The “Experiences” are product offerings that consist of a set of services and an interface tailored for each role. In addition to the tailored interface, collaboration really ties the team and the organization together by allowing them to share projects, code and ideas. Imagine a Data Engineer builds out a new data source and shares that asset with the Data Scientist and the Business Analyst. The Business Analyst immediately builds the reports and dashboards they need. The Data Scientist experiments with the data and ultimately builds a model that passes all the tests and is worth of promoting to new applications. They can immediately share that model with the Application Developer who deploys the new application using the model. Along this journey the team members are keeping each other updated on their status, asking questions, maybe sharing ideas or requirements. This is where Data and Analytics Development becomes a team sport. No longer does this need to be done in silos. Additionally, because these assets can now to published – other departments can re-use these assets, making the entire organization more agile.
When you look at refining data into a valuable business results, it will involve a number of roles, each with a specific purpose.
Data Engineer: Drive data integration, connections, and quality
Data Scientist: Find new trends and convert into models
Business Analyst: Perform general analysis and prepares visualizations
App (Application) Developer: Uses many data services and integrates models
The Business Analyst may get assistance from the emerging Data Scientist role who can do a more sophisticated analysis, find a root cause to a problem, and develop a solution based on an insight that he or she discovers. The Data Scientist role is a pretty broad spectrum of individuals, ranging from the traditional user of SPSS, SAS, etc. to the “new” Data Scientist that is manipulating large amounts of data using open sources tool and program languages (versus a GUI).
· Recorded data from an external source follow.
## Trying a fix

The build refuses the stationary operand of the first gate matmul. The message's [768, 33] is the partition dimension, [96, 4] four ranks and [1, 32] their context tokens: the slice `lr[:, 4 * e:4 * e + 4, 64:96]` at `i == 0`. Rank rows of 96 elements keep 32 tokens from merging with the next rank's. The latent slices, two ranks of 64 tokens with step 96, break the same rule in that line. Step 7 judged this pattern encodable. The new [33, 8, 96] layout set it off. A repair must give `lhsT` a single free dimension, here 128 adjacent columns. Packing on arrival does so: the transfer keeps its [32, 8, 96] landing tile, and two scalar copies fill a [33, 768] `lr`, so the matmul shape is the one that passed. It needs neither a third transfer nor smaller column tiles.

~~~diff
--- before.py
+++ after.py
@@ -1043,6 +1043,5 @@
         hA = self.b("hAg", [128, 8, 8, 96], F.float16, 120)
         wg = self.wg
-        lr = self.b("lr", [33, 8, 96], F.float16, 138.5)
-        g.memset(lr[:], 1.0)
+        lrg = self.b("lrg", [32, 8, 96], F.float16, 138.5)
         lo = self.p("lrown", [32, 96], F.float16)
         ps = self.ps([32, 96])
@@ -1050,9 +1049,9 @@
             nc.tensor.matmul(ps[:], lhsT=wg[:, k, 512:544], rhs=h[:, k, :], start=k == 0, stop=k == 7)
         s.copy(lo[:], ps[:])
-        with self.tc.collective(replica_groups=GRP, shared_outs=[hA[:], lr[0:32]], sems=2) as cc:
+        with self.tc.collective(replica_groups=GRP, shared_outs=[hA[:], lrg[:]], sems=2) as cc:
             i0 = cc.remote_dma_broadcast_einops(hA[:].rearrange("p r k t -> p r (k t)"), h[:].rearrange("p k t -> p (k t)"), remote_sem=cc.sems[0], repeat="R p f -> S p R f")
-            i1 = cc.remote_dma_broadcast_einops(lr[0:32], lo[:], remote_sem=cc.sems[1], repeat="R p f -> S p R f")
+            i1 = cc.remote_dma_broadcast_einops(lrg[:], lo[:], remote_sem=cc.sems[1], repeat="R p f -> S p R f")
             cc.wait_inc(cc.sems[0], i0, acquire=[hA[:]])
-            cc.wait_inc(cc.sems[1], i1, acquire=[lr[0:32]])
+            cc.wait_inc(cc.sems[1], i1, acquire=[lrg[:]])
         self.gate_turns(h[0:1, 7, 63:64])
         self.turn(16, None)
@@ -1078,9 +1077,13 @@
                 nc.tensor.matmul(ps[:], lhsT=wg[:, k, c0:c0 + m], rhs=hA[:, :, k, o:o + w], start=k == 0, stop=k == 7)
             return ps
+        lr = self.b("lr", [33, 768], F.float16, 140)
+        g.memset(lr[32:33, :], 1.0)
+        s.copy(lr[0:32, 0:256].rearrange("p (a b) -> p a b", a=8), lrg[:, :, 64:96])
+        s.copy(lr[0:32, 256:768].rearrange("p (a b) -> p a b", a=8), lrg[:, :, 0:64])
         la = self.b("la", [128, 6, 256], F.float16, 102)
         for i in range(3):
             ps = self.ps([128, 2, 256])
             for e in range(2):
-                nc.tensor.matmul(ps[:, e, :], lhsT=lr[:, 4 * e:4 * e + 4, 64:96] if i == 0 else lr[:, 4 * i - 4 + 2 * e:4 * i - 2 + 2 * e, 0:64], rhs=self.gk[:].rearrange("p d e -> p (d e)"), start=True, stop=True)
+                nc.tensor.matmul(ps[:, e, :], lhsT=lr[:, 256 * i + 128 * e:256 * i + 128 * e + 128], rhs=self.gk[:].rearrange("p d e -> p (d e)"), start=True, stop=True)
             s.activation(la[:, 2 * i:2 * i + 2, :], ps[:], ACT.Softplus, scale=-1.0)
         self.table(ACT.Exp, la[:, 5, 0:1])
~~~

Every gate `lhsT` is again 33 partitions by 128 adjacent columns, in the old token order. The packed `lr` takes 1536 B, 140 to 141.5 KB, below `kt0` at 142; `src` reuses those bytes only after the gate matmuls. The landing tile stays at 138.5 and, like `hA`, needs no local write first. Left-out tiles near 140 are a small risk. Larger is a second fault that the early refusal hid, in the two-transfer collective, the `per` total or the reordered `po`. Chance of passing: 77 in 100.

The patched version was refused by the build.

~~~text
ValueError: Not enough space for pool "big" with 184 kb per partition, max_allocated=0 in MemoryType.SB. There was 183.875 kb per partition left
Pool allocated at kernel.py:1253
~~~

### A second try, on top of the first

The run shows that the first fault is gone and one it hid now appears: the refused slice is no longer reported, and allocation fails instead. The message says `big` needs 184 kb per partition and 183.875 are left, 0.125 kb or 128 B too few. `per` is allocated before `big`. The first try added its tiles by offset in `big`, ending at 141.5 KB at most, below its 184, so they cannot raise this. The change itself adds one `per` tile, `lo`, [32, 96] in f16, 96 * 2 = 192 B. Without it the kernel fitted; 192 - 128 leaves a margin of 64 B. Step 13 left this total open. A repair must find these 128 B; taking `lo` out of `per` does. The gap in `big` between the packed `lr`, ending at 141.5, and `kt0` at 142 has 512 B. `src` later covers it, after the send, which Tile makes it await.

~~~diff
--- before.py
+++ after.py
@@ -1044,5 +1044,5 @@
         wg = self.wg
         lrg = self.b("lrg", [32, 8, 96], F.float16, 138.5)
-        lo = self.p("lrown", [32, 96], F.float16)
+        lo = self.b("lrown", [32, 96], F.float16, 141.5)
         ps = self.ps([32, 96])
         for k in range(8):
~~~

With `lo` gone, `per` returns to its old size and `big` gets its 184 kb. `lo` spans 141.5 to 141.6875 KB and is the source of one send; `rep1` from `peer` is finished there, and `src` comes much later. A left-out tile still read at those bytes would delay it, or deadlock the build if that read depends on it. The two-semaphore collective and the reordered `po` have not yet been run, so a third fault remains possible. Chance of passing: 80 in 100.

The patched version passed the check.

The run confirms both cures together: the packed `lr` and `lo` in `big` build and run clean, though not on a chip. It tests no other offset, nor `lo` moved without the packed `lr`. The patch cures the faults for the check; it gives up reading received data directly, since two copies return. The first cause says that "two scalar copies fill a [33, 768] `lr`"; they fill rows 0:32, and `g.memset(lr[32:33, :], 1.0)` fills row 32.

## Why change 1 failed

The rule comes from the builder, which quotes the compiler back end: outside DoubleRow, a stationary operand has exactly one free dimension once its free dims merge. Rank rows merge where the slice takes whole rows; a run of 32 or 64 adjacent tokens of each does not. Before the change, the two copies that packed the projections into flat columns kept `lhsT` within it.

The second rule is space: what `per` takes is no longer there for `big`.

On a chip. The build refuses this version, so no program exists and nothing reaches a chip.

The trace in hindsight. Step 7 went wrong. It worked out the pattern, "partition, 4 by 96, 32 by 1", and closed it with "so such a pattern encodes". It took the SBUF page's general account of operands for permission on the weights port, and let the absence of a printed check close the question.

The Data Engineer is another critical role. They focus enable data integrations, connections (plumbing) and data quality. They do the underlying enablement that a data scientist and business analyst depend on.
The App Developer himself needs data services to store and manage the applications he is building. For example, the data scientists may develop a model or algorithm that then gets instantiated in a reactive application.
They all have similar requirements:
They want self-service; they often take the do-it-yourself approach which makes it challenging to collaborate and move the result to production. It also may result in them not having access to all data.
They often need and want access to many different tools and capabilities, many of which are open-source based.
They want and need to collaborate with each other. Getting all of these groups working together more easily can speed time to insight and results.